Я сидел на ступеньках и ждал. Но К. не явился. Некоторое время спустя рядом со мной присела поэтесса Гинчанка, Роза Сарона, прекрасная черноволосая девушка. Я рассказал ей подробности похорон. Уже стемнело, когда она ушла в ночь, в войну, в гитлеризм, который ее убил.
Ее тоже.
1955
Эйхлерувна
1
В сценическом образе, который создает Эйхлерувна, она может выразить только себя такой, какой мы ее давно знаем, — без неожиданностей, без, так сказать, «неэйхлерувских» элементов; Эйхлерувна подчиняется требованиям роли лишь постольку, поскольку того требует внешнее правдоподобие. Я не удивлюсь, если мне скажут, что актриса хотела бы всегда играть в одном и том же костюме; она именно так и играет.
Входя в театр, мы заранее знаем, что актриса с первого же мгновения целиком захватит сцену, что текст она будет произносить в присущей только ей манере — немного нараспев, приближая польский язык к великим языкам мира, всегда певучим; что она потрясет нас богатством пластики, окунется в поток собственного голоса, подчинит своей власти каждый сантиметр пространства; и образ, создаваемый на сцене, поглотит и размелет целиком — как мясо в мясорубке. Часто мы входим в театр, заранее настроенные против этой тирании, против однообразия выразительных средств; часто приходим с иной концепцией роли, но кончается всегда одинаково: мы уходим покоренные и на этот раз.

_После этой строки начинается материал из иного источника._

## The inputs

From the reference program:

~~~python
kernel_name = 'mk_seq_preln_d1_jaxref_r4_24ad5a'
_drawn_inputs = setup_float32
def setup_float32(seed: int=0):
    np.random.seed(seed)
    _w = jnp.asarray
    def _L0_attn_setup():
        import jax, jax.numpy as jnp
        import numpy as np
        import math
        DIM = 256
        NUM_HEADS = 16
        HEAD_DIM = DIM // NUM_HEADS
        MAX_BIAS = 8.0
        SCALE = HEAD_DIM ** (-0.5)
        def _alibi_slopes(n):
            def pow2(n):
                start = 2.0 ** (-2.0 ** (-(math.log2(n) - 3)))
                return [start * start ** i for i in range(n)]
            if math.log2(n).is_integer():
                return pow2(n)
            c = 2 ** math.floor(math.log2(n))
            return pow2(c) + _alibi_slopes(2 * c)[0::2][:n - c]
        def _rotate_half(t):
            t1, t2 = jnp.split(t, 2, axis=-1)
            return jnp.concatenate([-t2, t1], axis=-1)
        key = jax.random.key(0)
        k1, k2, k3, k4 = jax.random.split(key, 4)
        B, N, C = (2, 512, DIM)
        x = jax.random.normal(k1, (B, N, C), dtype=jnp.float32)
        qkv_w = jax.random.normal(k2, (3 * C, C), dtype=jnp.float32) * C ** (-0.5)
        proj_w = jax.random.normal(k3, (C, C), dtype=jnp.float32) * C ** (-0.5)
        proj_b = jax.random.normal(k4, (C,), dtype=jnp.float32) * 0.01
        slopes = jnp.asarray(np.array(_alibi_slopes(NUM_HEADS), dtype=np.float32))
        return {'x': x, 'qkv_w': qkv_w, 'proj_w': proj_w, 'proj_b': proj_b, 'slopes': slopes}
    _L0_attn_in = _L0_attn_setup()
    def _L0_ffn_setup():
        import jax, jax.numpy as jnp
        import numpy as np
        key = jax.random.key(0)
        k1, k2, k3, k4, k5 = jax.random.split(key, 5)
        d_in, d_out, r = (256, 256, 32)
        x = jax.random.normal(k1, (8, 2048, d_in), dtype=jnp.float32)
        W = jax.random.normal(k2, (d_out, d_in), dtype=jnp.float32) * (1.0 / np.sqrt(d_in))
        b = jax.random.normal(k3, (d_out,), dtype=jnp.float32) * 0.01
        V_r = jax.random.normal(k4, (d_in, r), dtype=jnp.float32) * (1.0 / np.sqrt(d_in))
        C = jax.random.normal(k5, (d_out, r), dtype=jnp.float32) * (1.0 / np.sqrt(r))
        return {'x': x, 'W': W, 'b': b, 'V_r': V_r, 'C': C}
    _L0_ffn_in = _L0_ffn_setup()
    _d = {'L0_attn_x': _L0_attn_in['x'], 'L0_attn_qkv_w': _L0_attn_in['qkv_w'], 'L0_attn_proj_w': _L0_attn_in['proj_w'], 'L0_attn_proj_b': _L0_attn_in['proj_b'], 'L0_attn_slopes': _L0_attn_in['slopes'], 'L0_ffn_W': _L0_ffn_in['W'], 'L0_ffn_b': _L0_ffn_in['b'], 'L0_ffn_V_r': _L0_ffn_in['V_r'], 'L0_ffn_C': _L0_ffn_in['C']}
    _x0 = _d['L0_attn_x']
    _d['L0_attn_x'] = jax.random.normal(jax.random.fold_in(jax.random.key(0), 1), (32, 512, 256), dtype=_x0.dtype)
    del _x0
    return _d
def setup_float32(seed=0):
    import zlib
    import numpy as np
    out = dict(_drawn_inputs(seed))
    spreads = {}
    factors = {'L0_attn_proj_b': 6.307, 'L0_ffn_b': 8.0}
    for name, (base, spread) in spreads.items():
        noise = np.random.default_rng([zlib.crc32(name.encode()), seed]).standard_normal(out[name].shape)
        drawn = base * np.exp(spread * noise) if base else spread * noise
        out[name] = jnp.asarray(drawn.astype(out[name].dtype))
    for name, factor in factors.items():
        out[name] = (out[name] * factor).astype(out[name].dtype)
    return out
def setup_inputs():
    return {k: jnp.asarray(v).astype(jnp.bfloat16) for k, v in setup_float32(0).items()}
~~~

Больше всего меня удивляют две вещи: то, что актриса, которая всегда играет только себя, никогда не становится скучной; и то, что ее образы от этого ничего не теряют, — напротив. Даже если роль не по душе Эйхлерувне, она придает своей героине противоположные качества, делая образ вдвойне интересным и во много раз более глубоким.
2
В маленькой комедии Мериме «Карета святых даров», когда Эйхлерувна — Камилла Перечола предстает перед Дон Андресом де Рибера, актриса не слушает его упреков. Женщины видят насквозь мужчин, с которыми живут. Эйхлерувна всегда все знает, в мире для нее нет ничего неожиданного, на сцену она выходит с переполненной душой, уже все познавшей. В этой душе как бы заключена система шлюзов, которые лишь ждут, когда их откроют. Это чувствует каждый зритель с первой минуты появления актрисы на сцене. И всегда после этого происходит одно и то же: на сцену, зрительный зал, на весь мир низвергается дождь теплых, согретых солнцем слов, округлых, трепещущих, как птица в ладони.
3
Глядя на Эйхлерувну, я вспоминаю великих актеров, для которых им: и же выработанные приемы становились как бы «фирменной маркой». Если нам известен весь запас их выразительных средств — ограниченный и повторяющийся даже у самых великих, то, казалось бы, они не должны больше вызывать у нас интереса. Между тем дело обстоит иначе. Оставаясь самим собой, великие артисты чаруют нас всегда по-новому. Скрещивая только им присущий мир с новой или даже не очень новой фабулой, побеждая или проигрывая, они каждый раз наново вызывают в нас волнение, порожденное к жизни только благодаря им. То же самое происходит с Эйхлерувной. Актриса пробуждает волнение, тайной которого владеет она одна.